Part 14- Pahit

253 40 1
                                    

Dua orang remaja kini saling menatap, bedanya sang adik menatap kakaknya sendu sedangkan kakaknya menatap sang adik kosong.

Sadewa dengan bantuan kursi roda berusaha mendekati sang kakak. Begitu sampai di samping ranjang kakaknya ia langsung menggenggam tangan Nakula erat. Ia bersyukur masih diberi kesempatan untuk hidup dengan begitu kakaknya tidak merasa kesepian.


Bekas jahitan pasca operasi ginjal pun sudah mengering, kata ayahnya karena dia koma 2 minggu, jangan tanya dia kenapa bisa koma karena Sadewa juga sempat bingung kenapa ia bisa tidur selama 2 minggu padahal ia hanya terkena tusukan yang merusak satu ginjalnya yang untungnya lagi ada orang yang mau mendonorkan ginjalnya. Keberuntungan sekali kalau kata sang ayah.



Sadewa merebahkan kepalanya di paha sang kakak. Ia menatap Nakula yang masih seperti hari kemarin, hanya menatap kosong sekitarnya.



"Kak, engga asik banget loh masa udah 3 hari gue bangun kakak masih seneng ngelamun. Sadar kak, gue masih hidup. Lo mah enak ngelamun khayalin ada Raden lah gue sama ayah nungguin Lo disini. Tau engga sih kak, ayah tuh semenjak gue sadar jadi sering nangis loh katanya gue itu engga boleh ngabisin jatah keburuntungan gue. Maksudnya apa coba?"


Sadewa menghela nafas lelah, capek juga ia melihat tatapan kosong dari wajah Nakula.


"Gue ceritain hal yang seru aja kali ya. Lo inget engga sih cewe yang Lo taksir? Itu loh anak kelas Lo yang kasih kado sepatu tapi Lo tolak karena Lo tau gue udah beli buat Lo."

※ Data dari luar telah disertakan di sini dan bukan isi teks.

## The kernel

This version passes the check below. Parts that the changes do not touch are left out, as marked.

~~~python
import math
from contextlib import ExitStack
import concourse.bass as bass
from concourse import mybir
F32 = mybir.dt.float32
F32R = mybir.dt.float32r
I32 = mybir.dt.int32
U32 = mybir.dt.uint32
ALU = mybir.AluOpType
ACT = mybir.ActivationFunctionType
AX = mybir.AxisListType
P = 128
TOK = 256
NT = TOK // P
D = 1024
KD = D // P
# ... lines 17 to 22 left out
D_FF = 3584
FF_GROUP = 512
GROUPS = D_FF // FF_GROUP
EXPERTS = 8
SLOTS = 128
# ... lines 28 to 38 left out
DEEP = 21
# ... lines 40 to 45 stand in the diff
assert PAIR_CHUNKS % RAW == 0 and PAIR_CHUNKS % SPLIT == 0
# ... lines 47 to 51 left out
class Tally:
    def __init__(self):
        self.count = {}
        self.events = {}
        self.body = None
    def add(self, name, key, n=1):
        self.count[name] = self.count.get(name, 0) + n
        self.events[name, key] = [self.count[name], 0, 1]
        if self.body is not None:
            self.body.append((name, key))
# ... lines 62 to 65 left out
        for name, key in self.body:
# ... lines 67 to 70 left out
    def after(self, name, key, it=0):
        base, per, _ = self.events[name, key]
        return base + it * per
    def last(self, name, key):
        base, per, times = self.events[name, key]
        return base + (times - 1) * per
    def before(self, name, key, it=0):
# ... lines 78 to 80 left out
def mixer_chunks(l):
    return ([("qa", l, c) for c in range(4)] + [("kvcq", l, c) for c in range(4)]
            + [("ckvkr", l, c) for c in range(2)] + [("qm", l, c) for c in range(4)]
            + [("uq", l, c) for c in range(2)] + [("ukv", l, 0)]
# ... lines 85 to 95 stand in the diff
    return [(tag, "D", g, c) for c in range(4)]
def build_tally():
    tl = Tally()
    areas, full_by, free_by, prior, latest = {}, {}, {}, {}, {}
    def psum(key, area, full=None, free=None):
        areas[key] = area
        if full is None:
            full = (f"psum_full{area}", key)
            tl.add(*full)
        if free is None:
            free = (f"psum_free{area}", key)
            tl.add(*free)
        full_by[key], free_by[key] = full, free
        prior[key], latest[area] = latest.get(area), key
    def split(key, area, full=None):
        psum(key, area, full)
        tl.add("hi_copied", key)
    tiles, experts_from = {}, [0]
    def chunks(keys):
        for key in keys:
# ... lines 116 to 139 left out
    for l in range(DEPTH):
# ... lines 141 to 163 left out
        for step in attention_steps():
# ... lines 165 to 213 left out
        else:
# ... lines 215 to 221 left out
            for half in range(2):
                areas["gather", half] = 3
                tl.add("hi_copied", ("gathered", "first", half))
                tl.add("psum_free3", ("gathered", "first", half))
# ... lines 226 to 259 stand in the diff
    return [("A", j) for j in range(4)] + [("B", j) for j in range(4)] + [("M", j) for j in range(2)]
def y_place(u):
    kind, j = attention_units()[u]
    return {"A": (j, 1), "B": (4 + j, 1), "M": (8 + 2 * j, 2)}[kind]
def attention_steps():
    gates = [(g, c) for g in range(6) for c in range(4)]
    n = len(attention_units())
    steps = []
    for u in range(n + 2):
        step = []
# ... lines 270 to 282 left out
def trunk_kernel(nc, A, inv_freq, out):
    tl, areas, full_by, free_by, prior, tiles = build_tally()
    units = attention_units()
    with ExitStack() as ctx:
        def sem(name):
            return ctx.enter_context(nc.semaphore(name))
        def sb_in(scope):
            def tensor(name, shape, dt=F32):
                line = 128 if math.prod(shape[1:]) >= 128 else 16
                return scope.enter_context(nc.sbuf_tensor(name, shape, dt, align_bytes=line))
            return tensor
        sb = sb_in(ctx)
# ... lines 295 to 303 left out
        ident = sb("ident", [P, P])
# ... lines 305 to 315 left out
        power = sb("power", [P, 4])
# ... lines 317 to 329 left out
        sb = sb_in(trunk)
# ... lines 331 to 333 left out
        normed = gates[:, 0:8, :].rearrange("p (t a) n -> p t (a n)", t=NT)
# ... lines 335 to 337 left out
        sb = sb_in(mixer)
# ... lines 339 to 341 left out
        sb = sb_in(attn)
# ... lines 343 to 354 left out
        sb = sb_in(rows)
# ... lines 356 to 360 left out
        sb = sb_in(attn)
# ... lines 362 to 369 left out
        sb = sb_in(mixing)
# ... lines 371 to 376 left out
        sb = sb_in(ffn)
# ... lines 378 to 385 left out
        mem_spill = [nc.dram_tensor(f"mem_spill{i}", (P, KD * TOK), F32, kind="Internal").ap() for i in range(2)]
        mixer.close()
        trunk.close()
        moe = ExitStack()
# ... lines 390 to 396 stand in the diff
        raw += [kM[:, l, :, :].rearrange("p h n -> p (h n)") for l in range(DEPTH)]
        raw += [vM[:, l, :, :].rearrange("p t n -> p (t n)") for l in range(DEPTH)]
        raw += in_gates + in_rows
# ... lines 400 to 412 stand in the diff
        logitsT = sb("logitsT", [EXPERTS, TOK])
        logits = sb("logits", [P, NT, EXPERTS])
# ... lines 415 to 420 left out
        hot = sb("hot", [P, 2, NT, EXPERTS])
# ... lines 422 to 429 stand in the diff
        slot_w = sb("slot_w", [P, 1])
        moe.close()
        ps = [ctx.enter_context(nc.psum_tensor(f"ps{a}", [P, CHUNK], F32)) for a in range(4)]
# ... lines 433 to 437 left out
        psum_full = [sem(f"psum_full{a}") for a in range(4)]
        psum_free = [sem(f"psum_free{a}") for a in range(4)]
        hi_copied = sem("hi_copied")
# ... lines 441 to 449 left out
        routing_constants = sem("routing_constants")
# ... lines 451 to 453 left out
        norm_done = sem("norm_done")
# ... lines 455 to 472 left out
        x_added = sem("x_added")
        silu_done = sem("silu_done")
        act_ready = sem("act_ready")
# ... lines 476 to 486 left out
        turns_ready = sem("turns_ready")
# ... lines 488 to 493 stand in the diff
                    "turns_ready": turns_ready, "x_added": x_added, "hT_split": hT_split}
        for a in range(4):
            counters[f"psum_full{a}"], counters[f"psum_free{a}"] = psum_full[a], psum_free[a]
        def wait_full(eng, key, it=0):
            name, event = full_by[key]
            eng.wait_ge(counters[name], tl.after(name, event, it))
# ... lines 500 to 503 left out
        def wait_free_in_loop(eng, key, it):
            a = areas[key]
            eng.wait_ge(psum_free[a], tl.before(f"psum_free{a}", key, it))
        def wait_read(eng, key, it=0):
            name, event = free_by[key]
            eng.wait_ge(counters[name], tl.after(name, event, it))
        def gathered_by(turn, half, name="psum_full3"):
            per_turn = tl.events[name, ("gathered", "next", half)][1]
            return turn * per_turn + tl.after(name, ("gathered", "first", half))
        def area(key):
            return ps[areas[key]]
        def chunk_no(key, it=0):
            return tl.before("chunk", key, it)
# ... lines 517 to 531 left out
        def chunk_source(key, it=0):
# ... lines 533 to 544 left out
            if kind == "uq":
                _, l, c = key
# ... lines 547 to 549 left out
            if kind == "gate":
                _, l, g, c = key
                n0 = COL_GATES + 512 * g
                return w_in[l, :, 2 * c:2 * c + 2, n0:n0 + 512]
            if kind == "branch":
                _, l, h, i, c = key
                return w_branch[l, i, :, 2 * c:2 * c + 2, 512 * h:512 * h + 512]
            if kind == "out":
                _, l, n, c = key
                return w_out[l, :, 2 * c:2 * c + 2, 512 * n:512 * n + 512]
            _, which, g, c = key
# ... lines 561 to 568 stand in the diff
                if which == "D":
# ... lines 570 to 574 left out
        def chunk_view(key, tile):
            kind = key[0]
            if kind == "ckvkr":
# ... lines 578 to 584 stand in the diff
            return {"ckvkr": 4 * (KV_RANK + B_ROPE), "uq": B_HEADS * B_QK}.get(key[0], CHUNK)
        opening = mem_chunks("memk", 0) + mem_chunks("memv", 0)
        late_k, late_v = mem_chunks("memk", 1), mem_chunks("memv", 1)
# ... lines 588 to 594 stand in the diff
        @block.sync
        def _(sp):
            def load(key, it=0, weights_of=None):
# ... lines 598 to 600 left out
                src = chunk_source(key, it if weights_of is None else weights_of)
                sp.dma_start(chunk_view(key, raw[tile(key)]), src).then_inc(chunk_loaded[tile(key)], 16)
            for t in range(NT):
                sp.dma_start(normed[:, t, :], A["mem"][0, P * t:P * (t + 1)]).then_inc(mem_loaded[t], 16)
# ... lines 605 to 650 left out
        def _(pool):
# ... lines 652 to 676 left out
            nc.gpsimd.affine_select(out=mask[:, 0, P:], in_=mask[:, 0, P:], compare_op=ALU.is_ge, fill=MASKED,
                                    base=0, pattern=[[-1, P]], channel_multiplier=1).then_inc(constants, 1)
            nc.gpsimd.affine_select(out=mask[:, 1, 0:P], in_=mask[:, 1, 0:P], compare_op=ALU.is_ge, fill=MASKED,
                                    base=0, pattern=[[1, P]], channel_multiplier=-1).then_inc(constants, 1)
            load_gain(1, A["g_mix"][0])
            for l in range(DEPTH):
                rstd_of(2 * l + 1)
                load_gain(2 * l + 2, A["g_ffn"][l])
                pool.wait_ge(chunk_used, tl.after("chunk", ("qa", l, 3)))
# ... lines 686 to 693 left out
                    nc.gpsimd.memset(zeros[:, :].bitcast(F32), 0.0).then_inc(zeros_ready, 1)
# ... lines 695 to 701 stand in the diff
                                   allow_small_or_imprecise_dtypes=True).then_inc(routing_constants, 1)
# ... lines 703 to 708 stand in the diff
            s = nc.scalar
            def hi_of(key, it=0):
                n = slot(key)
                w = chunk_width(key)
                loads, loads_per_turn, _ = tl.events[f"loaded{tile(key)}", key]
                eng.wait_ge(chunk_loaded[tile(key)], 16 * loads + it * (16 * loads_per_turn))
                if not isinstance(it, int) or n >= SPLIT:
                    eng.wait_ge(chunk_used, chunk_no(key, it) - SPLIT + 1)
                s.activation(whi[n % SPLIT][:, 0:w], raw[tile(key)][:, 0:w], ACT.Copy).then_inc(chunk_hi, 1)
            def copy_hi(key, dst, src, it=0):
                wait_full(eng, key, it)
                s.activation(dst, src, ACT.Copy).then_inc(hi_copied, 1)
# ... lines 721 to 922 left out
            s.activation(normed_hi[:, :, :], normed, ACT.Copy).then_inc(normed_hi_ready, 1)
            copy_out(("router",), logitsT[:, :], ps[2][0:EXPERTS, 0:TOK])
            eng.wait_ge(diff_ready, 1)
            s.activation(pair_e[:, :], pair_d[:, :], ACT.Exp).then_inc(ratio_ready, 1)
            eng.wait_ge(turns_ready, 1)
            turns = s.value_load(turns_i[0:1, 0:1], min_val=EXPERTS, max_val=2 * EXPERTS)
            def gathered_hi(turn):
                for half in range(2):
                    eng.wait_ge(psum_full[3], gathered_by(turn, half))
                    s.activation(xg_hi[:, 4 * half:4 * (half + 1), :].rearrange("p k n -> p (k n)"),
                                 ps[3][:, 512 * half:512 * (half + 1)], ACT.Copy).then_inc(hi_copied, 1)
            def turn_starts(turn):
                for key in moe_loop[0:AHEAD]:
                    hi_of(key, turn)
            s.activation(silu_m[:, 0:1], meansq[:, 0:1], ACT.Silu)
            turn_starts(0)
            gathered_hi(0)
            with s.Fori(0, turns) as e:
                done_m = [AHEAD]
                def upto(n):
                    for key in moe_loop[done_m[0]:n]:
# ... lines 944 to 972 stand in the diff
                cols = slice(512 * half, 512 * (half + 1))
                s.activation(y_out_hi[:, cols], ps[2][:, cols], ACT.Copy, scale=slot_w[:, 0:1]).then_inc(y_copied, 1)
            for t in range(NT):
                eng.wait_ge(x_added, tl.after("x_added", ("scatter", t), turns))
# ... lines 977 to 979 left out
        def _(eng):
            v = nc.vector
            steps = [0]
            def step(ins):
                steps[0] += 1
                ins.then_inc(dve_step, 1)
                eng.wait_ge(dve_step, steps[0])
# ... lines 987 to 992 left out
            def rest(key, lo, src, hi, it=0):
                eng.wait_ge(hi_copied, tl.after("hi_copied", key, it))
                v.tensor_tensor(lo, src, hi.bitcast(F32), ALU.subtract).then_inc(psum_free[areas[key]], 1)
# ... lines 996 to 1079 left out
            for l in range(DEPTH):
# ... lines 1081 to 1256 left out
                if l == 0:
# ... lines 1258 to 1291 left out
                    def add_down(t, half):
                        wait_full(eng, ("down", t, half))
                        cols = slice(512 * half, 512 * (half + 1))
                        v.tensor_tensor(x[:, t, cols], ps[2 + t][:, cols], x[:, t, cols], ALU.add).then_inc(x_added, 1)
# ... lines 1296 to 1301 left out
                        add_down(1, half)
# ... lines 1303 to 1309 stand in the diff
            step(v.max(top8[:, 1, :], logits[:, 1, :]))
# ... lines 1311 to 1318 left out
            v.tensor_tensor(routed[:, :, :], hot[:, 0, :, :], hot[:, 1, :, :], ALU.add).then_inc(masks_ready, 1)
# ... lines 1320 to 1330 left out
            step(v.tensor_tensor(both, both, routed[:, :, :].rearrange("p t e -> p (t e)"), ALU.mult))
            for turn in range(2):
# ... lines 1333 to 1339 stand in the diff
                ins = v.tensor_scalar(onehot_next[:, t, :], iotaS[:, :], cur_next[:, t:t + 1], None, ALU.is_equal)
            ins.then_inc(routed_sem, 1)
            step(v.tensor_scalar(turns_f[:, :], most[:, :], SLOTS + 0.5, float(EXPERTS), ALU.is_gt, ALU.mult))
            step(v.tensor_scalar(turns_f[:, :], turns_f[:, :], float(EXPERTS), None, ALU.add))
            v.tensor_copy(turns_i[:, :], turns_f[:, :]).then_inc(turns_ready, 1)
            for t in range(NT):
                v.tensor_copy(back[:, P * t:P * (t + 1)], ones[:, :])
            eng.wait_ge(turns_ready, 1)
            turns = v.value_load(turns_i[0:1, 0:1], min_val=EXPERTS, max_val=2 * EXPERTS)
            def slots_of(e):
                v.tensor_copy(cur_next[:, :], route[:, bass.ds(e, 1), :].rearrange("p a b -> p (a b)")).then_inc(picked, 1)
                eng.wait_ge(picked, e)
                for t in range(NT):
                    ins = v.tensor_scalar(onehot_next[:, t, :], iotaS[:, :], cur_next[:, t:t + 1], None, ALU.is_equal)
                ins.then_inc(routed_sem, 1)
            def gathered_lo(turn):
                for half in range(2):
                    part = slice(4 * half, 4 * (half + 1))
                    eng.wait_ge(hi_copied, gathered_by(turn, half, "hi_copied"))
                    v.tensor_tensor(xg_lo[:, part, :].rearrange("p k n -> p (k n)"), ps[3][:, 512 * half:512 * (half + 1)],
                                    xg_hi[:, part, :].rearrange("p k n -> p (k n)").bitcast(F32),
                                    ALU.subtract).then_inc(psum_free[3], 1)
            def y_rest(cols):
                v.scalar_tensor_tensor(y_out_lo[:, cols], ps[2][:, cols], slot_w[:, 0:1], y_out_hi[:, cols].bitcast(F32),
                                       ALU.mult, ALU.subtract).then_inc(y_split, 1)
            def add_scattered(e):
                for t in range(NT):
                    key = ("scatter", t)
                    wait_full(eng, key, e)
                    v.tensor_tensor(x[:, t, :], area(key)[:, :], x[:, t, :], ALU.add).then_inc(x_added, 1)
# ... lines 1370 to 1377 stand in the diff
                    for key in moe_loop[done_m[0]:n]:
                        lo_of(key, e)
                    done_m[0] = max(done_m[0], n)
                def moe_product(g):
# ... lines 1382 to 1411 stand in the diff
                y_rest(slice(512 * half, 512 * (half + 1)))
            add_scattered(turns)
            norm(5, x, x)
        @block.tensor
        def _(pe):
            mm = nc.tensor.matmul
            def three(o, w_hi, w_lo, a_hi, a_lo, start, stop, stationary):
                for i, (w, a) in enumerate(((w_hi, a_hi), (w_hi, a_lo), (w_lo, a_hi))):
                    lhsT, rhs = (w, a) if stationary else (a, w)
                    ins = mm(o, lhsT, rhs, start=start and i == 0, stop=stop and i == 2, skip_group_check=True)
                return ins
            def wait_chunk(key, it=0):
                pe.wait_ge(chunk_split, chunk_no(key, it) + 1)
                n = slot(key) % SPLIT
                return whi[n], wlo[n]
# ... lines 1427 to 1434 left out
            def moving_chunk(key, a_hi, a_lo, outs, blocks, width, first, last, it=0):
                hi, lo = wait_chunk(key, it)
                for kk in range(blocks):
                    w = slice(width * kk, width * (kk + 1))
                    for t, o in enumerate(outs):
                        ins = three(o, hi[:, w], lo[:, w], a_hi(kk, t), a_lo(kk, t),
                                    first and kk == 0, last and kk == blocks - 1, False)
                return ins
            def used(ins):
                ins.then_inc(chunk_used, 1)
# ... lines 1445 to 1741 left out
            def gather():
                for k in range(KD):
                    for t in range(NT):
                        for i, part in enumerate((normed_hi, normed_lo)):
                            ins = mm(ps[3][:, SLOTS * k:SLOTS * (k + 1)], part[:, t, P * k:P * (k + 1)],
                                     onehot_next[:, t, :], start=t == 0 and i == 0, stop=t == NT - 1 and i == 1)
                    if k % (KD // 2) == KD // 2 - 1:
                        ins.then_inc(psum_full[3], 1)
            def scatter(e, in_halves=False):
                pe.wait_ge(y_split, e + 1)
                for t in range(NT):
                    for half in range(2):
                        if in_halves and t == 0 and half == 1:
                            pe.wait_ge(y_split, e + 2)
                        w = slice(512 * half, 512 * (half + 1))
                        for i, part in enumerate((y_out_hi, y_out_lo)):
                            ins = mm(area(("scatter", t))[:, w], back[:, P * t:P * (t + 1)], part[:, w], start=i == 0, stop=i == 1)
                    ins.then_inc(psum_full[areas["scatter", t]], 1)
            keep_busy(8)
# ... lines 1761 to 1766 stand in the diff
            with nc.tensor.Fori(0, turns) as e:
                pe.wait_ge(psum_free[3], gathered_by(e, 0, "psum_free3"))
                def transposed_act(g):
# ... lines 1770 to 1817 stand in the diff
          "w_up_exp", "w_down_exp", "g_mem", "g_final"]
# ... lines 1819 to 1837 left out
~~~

"Dia sempet jenguk kakak loh, dia bilang mau pergi keluar kota buat lanjut kuliah."


"Kakak engga mau sembuh terus nyusul Gendis?"


Sadewa memainkan jari tangan Nakula, "Bukan maksudnya gue ngusir Lo pergi sih cuman Lo kan suka banget sama dia, Lo kalo cerita soal cewe itu bawaannya seneng. Tapi kalo Lo milih buat tinggal bareng gue sama ayah ya udah engga apa-apa. Kami malah seneng kalo kakak tinggal sama kami, nanti apartemen Bunda kakak sewain aja."


Sadewa kini menelungkupkan wajahnya, menyisipkan tangan Nakula ke pipinya yang tirus, "Lo... Lo kenapa engga bilang selama tinggal sama bunda Lo engga pernah tenang? Kenapa Lo engga pernah bilang ke gue ataupun Raden kalau Lo selalu dimarahin Bunda kalo nilai Lo jelek! Gue walaupun adek Lo tapi kita itu satu. Kita kembar Nakula! Buat apa gue ada kalo Lo aja berasa hidup sendiri!"


Isak tangis terdengar pilu, Sadewa berusaha menahan amarahnya. 3 tahun hidup terpisah dengan kakaknya nyatanya memang keputusan yang salah. Harusnya dulu dia memaksa Nakula untuk tinggal dengan mereka walaupun hak asuh Nakula ada ditangan Lili.


"Kak, maaf Dewa marahin kakak. Dewa dikhayalan kakak engga pernah marahin kakak ya? Atau Dewa dikhayalan kakak itu bertolakbelakang sama Sadewa yang nyata?" Sadewa menghapus air mata yang keluar dengan cepat.


Sadewa benar, apa yang ia ucapkan mengenai keadaan dalam khayalan Nakula bertolakbelakang dengan kehidupan nyatanya. Raden di dunia nyata adalah Raden yang manja pada kedua kakaknya, tak pandang bulu katanya selagi masih ada kakak sama Abang ngapain repot. Lalu Sadewa yang di dunia nyata adalah orang yang menyandang gelar master matematika dan orang pendiam yang jarang bergaul. Ayah yang penyayang dan.....



Bunda yang menjadi awal kehancuran satria Birendra.

Bunda yang selalu memaksa Sadewa untuk ikut bersamanya, bunda yang tidak pernah hadir dalam kehidupan Raden dan bunda yang selalu membandingkan Nakula dengan Sadewa.


Tapi setidaknya Nakula ingat kalau Sadewa adalah adik yang selalu ada disampingnya entah itu di kehidupan nyata maupun di khalayannya.


"Kak! Ah anjir Lo ngelamun kok bisa kentut!"

Dan setelahnya Sadewa trauma tiduran dipaha Nakula.